Майлз резко исчез из дверного проема — Генриетта дернула его за руку.

— Сомнительно, — пробормотал Болван, качая им вслед головой. Он подцепил на вилку кусок баранины и свирепо на него воззрился. — Чертовски сомнительно!

Вытащив Майлза во двор, Генриетта тревожно оглядывалась, пока он посылал за коляской. В дверях Вон не появился и не выглядывал ни из-за угла (нельзя исключать наличие другого выхода), ни из окна у них над головами. Следом за ними вышел только денди в нелепом галстуке и, зевая под дневным солнцем, ждал, когда подадут его экипаж. В этом человеке проступало что-то смутно знакомое, но у Генриетты не оставалось времени копаться в памяти. Без сомнения, один из многочисленных оболтусов из высшего общества, от которых ей приходилось отбиваться на бесконечных мероприятиях двух с половиной сезонов ее пребывания на рынке невест.

— Ты, похоже, приобрела поклонника, — коротко заметил Майлз, подсаживая ее в коляску. Он помедлил, смерив сердитым взглядом мужчину в дверях, который с крайне беспечным видом продолжал любоваться собственной булавкой для галстука.

Генриетта попросила Майлза поторопиться. И словно поддерживая ее, лошади новой упряжки беспокойно загарцевали, когда конюх передал Майлзу поводья.

Майлз тронул коляску с места.

— Ты хоть объяснишь, что происходит?

Генриетта возбужденно отмахнулась и обернулась поверх складного верха коляски на быстро удалявшийся двор гостиницы.

— Потом!

Поскольку Майлзу понадобилось некоторое время, чтобы приспособиться к новой упряжке, а Генриетта не склонна была пускаться в разговоры, вертясь на сиденье и бросая назад страдальческие взгляды, то он вернулся к этой теме только через несколько минут.

— Я, конечно, рад был избавиться от компании Болвана, — сказал Майлз, ловко маневрируя меж двух куриц, которым вздумалось перейти дорогу, — но откуда такое внезапное желание уехать? Смею ли я надеяться, что все дело в страстном желании остаться со мной наедине? — Майлз нахмурился. — Этот человек к тебе приставал? Если так, то я…

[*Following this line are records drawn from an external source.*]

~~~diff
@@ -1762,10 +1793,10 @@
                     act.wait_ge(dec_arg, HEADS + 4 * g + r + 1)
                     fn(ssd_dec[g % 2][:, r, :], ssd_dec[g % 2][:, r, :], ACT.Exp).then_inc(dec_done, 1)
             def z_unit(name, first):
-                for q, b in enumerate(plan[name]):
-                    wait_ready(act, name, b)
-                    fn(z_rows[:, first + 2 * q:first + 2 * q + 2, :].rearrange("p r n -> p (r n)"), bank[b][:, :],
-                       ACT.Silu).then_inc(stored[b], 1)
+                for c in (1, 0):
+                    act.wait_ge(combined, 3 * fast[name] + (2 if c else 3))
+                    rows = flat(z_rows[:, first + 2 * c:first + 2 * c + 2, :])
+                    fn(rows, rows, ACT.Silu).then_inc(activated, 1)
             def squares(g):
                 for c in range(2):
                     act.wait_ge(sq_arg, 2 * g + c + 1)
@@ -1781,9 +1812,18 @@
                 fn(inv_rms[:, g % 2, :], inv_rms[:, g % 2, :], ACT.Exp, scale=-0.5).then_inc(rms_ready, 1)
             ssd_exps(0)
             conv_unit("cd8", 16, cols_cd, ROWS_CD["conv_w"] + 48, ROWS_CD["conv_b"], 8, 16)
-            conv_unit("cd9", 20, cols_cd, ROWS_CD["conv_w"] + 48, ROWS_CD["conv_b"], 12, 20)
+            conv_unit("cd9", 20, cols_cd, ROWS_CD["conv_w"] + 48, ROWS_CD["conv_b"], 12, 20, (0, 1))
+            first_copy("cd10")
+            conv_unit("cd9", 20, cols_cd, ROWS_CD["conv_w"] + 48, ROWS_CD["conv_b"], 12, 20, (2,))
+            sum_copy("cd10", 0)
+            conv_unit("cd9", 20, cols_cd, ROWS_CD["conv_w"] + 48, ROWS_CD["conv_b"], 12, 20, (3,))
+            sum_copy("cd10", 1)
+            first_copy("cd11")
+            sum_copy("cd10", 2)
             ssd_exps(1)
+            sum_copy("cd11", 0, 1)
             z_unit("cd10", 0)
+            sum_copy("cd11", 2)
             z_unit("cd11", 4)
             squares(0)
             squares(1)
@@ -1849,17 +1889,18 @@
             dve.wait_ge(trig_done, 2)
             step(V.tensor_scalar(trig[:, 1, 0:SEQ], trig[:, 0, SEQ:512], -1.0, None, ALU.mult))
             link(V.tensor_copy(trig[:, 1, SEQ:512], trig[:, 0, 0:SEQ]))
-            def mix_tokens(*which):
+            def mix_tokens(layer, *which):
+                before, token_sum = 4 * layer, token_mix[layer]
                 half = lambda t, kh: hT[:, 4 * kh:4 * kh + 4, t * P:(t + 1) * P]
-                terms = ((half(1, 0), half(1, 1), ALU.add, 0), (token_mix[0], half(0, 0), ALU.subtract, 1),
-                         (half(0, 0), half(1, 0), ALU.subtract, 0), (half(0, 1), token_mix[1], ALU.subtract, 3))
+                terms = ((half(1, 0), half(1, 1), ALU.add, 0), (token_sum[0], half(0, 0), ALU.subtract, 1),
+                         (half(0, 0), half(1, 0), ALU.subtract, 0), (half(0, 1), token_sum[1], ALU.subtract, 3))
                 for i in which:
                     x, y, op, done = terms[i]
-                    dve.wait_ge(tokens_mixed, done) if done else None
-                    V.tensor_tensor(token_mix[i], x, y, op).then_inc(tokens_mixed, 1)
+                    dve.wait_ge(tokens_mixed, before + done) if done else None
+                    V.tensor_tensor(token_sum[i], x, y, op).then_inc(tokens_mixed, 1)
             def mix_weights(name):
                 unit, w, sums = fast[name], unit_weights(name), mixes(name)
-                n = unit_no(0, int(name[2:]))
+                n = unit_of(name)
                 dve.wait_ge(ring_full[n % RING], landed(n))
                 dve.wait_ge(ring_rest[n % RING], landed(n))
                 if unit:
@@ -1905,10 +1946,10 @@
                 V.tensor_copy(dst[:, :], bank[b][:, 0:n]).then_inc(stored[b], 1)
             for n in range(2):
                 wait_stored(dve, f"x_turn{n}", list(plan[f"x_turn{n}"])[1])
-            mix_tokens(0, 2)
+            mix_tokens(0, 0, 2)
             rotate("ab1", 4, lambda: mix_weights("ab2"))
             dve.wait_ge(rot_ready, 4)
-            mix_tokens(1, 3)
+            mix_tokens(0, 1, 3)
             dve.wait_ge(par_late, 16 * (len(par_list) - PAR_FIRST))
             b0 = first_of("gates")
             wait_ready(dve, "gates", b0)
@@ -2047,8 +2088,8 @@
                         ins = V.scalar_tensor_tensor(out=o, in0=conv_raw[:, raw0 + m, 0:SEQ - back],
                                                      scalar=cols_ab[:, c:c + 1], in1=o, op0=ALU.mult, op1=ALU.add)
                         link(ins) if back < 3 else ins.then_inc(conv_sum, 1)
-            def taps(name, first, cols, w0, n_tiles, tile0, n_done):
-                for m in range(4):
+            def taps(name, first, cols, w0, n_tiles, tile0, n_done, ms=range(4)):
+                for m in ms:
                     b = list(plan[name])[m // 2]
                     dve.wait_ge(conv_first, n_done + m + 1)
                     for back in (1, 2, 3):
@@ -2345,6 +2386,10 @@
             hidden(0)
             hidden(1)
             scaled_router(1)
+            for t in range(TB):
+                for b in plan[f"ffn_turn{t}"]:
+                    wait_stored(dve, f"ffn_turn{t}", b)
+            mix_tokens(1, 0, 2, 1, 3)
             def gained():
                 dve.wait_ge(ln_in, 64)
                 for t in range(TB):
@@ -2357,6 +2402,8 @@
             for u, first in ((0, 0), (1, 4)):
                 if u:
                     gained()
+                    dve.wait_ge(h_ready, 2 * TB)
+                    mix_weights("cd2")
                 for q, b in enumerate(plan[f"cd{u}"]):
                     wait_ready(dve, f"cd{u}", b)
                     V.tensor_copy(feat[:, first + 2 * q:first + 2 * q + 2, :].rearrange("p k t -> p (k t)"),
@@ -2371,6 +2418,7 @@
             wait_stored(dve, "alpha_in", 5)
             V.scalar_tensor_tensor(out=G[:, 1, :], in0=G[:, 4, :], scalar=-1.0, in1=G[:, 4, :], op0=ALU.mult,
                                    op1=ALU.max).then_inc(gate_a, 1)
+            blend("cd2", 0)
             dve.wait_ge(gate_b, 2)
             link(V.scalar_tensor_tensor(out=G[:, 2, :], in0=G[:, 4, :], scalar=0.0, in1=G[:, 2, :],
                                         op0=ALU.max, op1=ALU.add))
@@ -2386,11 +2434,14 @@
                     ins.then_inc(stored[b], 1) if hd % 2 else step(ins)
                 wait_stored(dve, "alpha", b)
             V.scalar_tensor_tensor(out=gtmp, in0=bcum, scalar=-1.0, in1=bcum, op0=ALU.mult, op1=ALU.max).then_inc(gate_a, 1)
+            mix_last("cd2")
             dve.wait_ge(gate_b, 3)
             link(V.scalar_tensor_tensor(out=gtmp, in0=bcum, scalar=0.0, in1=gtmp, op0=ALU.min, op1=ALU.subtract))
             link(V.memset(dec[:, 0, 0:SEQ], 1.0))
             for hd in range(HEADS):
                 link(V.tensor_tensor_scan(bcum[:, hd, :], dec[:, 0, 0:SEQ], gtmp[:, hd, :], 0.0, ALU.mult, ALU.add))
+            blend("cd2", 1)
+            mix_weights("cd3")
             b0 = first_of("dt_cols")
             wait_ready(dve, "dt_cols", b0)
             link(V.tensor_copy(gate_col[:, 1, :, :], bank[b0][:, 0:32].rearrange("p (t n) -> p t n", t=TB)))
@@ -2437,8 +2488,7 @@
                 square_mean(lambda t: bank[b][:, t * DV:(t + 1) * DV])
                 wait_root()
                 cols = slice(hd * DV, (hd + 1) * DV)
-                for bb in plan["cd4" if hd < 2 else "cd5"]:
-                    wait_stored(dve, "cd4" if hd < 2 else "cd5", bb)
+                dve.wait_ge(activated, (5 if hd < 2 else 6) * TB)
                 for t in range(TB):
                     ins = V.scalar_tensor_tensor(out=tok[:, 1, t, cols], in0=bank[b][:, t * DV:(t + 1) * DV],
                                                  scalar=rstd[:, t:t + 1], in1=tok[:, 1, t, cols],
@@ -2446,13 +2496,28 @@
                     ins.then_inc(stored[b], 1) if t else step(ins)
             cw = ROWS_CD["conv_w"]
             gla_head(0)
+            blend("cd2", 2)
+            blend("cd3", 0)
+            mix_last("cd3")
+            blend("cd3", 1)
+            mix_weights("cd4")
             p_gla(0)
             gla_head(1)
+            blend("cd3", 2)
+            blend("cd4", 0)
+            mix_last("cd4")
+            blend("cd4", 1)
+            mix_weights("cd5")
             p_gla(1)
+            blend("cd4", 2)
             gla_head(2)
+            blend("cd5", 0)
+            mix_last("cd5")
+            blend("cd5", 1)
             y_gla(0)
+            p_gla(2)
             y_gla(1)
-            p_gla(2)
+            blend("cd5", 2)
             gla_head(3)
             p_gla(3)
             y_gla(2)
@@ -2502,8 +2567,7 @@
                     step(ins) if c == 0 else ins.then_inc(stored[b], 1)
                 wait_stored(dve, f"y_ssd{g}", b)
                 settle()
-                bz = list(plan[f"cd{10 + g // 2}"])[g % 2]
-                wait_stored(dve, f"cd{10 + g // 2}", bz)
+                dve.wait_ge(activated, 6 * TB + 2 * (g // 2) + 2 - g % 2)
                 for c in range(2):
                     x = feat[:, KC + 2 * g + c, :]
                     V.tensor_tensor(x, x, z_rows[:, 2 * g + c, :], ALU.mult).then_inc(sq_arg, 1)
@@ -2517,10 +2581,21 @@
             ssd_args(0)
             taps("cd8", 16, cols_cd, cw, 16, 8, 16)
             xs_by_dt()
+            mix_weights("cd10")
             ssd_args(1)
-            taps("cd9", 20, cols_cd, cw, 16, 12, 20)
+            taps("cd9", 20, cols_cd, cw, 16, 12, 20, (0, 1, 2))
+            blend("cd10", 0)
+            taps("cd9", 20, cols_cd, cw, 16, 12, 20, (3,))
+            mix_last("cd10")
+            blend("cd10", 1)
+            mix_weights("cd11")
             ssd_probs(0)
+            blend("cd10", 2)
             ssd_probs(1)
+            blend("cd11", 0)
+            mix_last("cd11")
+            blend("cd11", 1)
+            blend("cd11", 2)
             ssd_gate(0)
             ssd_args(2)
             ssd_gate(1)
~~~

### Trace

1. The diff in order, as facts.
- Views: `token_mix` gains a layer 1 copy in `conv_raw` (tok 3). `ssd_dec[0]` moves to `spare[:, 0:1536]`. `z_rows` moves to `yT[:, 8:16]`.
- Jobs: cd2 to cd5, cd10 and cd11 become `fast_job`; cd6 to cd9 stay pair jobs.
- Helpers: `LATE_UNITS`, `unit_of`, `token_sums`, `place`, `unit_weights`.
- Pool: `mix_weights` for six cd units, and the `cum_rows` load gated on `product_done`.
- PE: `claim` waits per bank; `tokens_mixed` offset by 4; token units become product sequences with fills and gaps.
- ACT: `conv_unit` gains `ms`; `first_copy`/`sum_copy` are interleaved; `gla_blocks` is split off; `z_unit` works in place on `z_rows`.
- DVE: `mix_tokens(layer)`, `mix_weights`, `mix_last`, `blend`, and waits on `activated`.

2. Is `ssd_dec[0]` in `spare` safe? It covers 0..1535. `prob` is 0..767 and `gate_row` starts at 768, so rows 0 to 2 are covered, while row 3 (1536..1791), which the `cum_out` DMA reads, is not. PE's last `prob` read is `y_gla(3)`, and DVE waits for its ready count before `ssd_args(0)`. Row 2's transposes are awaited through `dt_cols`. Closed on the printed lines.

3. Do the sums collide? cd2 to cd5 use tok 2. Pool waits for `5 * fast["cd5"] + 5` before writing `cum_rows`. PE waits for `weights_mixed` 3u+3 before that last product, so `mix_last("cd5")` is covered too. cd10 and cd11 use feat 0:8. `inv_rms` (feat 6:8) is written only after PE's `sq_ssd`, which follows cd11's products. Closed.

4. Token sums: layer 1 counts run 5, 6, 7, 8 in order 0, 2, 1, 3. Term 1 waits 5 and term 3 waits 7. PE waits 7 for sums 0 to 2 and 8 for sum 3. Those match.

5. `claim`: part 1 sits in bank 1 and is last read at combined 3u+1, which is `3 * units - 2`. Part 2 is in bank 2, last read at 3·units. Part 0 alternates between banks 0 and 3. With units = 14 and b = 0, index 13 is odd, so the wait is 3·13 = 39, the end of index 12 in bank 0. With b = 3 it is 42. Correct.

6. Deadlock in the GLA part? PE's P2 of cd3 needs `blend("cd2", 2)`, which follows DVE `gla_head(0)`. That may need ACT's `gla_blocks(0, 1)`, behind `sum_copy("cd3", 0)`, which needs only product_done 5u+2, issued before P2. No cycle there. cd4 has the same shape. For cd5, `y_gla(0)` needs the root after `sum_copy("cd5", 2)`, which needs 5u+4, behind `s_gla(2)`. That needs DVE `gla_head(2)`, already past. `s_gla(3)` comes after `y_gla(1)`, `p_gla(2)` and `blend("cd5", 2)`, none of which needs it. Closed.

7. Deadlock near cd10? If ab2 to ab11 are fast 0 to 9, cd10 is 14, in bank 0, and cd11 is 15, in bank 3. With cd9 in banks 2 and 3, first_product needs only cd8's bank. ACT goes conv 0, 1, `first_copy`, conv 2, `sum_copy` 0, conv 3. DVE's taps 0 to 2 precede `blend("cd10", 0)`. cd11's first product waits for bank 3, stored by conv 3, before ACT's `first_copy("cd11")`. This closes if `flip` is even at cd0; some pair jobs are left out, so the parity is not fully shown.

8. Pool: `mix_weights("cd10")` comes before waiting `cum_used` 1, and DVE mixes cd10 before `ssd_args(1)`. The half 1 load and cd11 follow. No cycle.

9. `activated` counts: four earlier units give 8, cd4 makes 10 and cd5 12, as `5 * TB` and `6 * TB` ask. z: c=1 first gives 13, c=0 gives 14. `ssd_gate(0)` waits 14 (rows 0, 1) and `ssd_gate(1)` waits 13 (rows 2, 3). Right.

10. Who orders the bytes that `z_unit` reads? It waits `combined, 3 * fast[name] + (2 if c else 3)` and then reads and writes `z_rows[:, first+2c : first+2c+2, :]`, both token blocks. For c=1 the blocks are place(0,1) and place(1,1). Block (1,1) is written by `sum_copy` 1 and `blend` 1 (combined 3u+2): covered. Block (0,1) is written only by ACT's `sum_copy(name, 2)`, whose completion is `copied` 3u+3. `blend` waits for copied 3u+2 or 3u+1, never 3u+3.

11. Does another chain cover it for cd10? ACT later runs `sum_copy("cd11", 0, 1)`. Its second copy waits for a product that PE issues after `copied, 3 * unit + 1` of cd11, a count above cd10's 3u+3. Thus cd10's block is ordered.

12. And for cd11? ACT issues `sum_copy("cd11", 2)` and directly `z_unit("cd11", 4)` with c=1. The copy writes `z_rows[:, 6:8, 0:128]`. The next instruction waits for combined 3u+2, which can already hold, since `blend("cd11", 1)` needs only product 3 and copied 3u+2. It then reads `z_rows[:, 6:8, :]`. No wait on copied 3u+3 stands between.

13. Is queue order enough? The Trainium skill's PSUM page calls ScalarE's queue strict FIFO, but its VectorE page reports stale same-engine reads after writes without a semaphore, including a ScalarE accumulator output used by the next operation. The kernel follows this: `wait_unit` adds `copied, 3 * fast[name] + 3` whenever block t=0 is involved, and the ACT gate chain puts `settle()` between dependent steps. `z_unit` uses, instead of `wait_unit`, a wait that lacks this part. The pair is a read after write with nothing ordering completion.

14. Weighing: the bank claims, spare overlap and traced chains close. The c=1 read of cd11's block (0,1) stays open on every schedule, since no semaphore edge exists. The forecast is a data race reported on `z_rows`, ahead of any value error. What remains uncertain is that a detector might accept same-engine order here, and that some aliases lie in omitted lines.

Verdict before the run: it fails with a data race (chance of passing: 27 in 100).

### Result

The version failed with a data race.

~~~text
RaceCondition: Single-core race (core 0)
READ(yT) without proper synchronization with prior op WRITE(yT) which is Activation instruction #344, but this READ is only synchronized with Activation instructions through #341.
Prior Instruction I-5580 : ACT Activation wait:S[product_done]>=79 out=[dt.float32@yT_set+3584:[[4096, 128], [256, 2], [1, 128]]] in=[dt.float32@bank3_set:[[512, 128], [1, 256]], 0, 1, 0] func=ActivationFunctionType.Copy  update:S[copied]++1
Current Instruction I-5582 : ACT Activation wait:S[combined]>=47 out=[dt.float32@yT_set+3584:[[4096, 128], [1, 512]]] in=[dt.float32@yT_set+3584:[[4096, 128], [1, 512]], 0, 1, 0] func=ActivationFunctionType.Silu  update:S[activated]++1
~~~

— Нет, ничего такого. — Генриетта затравленно оглянулась. Черный фаэтон, явно частный, хотя и сильно потертый, катил по дороге следом за ними, но был еще далеко, чтобы его пассажир мог что-то слышать. Однако для верности Генриетта наклонилась к Майлзу и для большей секретности понизила голос. — Там происходило кое-что подозрительное.

Майлз поморщился:

— Что-то связанное с добродушным танцующим медведем?

Может, не нужно было настолько понижать голос?

Генриетта начала снова:

— Когда я пошла наверх, то услышала там в гостиной лорда Вона.

Майлз таки подскочил.

— Что?

Поскольку на сей раз Генриетта говорила вполне внятно, она правильно поняла — восклицание Майлза выражало именно удивление.

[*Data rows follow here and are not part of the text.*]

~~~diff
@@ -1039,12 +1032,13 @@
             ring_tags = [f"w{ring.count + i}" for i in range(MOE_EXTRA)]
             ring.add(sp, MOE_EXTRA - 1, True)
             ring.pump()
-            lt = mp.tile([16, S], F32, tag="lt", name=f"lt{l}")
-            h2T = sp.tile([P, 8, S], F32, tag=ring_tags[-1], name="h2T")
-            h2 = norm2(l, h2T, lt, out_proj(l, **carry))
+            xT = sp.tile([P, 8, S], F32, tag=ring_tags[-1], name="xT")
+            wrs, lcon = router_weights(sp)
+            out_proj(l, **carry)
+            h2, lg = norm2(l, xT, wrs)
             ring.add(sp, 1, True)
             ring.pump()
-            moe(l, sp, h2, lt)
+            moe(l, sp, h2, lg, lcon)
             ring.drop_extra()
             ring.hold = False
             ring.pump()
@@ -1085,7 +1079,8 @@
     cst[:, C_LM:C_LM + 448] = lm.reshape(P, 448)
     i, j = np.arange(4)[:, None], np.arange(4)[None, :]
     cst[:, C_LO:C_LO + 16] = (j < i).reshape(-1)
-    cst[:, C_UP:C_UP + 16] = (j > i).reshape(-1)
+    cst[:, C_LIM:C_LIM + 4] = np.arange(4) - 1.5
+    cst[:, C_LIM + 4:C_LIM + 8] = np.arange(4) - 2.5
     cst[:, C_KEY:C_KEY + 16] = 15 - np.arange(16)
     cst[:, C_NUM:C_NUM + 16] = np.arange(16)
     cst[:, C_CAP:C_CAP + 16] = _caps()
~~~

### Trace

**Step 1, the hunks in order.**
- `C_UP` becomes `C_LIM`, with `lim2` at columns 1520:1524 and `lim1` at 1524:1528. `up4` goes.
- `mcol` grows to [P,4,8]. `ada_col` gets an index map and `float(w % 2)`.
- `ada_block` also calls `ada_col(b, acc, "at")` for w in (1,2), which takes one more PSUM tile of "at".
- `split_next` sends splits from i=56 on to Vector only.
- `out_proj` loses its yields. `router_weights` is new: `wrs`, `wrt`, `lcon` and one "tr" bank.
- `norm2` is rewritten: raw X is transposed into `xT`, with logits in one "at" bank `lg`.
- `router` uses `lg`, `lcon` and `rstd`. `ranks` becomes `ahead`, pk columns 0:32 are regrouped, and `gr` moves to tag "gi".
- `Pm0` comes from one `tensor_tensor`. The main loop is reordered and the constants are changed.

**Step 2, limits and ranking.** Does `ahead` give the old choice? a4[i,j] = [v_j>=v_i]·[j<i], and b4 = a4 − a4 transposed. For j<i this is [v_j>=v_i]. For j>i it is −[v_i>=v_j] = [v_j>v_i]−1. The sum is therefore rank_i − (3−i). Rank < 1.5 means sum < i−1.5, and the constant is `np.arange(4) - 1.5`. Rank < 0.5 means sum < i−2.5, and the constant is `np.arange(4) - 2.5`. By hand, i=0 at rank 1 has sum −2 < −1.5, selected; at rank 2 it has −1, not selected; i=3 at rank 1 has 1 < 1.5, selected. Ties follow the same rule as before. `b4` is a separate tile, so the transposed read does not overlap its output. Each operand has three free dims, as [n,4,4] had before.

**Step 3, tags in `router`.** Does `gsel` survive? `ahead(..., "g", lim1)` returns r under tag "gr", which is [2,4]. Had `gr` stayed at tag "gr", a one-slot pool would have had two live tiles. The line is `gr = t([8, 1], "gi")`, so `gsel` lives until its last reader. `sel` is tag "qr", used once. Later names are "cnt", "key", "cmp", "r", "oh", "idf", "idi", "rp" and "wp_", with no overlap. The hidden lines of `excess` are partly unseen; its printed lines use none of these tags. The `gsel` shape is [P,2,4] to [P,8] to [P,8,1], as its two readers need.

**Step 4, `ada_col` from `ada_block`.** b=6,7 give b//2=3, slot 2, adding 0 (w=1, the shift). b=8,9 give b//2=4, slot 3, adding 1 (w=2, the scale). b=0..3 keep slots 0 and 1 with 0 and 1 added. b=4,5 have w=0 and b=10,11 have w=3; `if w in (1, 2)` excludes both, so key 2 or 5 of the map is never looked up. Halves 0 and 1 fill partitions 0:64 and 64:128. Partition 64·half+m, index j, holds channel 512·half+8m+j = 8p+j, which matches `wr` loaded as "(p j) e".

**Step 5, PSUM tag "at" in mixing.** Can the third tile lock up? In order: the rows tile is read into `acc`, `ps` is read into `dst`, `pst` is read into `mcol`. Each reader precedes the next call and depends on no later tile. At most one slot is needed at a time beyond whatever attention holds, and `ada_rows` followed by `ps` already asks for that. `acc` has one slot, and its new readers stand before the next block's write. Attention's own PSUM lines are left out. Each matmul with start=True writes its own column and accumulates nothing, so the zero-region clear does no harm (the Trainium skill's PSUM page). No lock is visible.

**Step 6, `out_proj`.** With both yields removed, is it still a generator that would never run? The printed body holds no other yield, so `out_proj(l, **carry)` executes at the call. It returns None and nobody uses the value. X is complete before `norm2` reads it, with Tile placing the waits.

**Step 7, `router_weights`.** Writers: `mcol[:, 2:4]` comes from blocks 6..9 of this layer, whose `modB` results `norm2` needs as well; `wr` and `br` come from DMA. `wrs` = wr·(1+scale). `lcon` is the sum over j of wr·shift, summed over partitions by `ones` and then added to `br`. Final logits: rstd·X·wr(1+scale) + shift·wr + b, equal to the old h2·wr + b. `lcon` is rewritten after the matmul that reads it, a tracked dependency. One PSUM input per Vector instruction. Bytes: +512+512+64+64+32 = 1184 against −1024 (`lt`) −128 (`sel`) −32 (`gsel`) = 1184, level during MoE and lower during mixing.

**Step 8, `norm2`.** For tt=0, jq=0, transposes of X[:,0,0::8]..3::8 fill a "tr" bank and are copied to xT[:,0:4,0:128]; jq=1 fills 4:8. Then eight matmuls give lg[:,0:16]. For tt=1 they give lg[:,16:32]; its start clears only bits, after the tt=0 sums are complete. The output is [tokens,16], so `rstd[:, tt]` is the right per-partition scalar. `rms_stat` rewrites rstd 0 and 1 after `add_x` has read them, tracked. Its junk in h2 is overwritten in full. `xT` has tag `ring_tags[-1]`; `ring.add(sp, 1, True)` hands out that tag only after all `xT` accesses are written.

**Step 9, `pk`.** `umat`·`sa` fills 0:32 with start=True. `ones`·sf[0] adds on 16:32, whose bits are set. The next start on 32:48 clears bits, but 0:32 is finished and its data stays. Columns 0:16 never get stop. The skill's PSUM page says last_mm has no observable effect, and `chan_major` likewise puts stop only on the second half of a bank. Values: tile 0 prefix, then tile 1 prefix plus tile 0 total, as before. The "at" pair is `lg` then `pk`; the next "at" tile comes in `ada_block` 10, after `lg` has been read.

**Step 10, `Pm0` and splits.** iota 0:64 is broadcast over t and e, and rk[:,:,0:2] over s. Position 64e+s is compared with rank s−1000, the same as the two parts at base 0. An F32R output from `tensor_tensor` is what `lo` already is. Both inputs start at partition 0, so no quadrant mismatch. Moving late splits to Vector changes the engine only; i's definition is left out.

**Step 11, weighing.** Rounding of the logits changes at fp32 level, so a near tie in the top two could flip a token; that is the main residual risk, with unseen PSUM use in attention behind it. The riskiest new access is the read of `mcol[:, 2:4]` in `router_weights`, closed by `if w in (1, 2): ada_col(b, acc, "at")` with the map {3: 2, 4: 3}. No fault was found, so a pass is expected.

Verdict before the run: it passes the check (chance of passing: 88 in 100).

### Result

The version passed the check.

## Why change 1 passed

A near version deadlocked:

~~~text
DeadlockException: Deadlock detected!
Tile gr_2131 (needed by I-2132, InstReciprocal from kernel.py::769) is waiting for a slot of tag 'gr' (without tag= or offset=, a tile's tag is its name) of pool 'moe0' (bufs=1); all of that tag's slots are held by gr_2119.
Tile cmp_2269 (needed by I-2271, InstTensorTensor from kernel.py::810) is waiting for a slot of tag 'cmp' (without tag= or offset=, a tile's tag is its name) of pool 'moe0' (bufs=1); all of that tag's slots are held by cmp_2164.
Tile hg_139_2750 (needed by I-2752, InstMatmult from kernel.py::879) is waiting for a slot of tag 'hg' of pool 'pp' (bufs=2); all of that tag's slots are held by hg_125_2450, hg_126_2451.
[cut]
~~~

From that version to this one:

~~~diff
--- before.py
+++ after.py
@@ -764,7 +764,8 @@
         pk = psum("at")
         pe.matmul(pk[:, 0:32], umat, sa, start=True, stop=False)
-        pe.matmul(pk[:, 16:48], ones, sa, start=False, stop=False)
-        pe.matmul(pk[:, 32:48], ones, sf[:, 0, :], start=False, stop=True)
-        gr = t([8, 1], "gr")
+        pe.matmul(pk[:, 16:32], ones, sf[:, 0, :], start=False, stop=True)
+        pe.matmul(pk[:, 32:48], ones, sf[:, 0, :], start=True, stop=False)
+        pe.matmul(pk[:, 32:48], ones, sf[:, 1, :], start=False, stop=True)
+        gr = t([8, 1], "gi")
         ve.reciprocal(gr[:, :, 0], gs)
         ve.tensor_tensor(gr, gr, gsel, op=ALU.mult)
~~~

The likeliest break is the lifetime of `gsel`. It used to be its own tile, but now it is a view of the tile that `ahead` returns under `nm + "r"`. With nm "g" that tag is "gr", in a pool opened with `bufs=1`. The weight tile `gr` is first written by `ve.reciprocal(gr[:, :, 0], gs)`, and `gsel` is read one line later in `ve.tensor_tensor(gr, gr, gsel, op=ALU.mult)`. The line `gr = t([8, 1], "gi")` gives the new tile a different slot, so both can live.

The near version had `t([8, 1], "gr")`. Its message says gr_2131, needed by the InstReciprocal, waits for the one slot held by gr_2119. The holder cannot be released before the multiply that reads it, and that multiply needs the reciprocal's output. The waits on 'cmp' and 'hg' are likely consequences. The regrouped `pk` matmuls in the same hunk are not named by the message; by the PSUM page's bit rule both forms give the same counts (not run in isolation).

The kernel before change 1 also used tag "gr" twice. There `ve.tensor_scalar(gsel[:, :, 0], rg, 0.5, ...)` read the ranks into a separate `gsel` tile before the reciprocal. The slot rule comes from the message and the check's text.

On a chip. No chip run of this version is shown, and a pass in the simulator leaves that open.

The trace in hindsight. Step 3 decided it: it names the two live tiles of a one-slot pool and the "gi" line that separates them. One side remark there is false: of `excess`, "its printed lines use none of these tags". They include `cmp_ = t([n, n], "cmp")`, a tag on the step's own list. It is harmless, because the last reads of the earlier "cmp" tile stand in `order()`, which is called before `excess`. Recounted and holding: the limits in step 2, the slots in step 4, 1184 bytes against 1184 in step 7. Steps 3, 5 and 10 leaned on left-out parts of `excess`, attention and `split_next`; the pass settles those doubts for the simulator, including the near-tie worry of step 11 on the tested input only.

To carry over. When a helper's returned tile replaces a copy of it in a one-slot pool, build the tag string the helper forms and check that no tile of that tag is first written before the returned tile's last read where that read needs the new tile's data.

— С ним разговаривала женщина с иностранным акцентом… хоть и легким, но все равно заметным.

Майлз ударил по краю коляски.

— Фьорила!

— Цветы? — удивилась Генриетта.

— Ядовитые. — Майлз стал натягивать поводья, чтобы развернуться. — Почему ты не сказала мне до отъезда?

— Тише! — воскликнула Генриетта и в тревоге оглянулась. Другой экипаж тоже остановился.

— Не думаю, что они могут нас услышать. — Майлз неохотно тронул поводья, давая лошадям знак продолжать движение вперед. — Вероятно, возвращаться уже поздно, — сказал он больше себе, чем Генриетте. — Вон и его сообщница уже могли скрыться. Проклятие! Если бы я знал…

— Именно поэтому я тебе и не сказала. Мне показалось нецелесообразным. — Генриетте хотелось обосновать свой порыв. — Мы не знаем, кто с ним…





— О, я прекрасно знаю кто, — пробормотал Майлз.

— …и вооружен ли он, — с нажимом продолжала Генриетта. — Если он Черный Тюльпан, разве не разумнее арестовать его в Лондоне, где в твоем распоряжении будут все силы военного министерства? Гостиница вполне могла быть наводнена его людьми! А может, он совсем и не Черный Тюльпан, — с запозданием добавила девушка. — Что-то тут не сходится.

На эту оговорку Майлз ответил лишь невразумительным мычанием, но нехотя согласился с обоснованностью первого замечания.

— Завтра же утром я пойду к Уикхему.

— Почему не сегодня вечером? — спросила Генриетта.

— Потому что сегодня вечером, — Майлз приподнял брови, — моя первая брачная ночь.

Генриетта вдруг заинтересовалась окружающим пейзажем.

Брачная ночь, подумала она, разглядывая Стритэм-Коммон и ничего не видя. Она, как правило, следует за свадьбой. Обычно ночью. Отсюда и название — первая брачная ночь, — соединяющее понятия и свадьбы, и ночи.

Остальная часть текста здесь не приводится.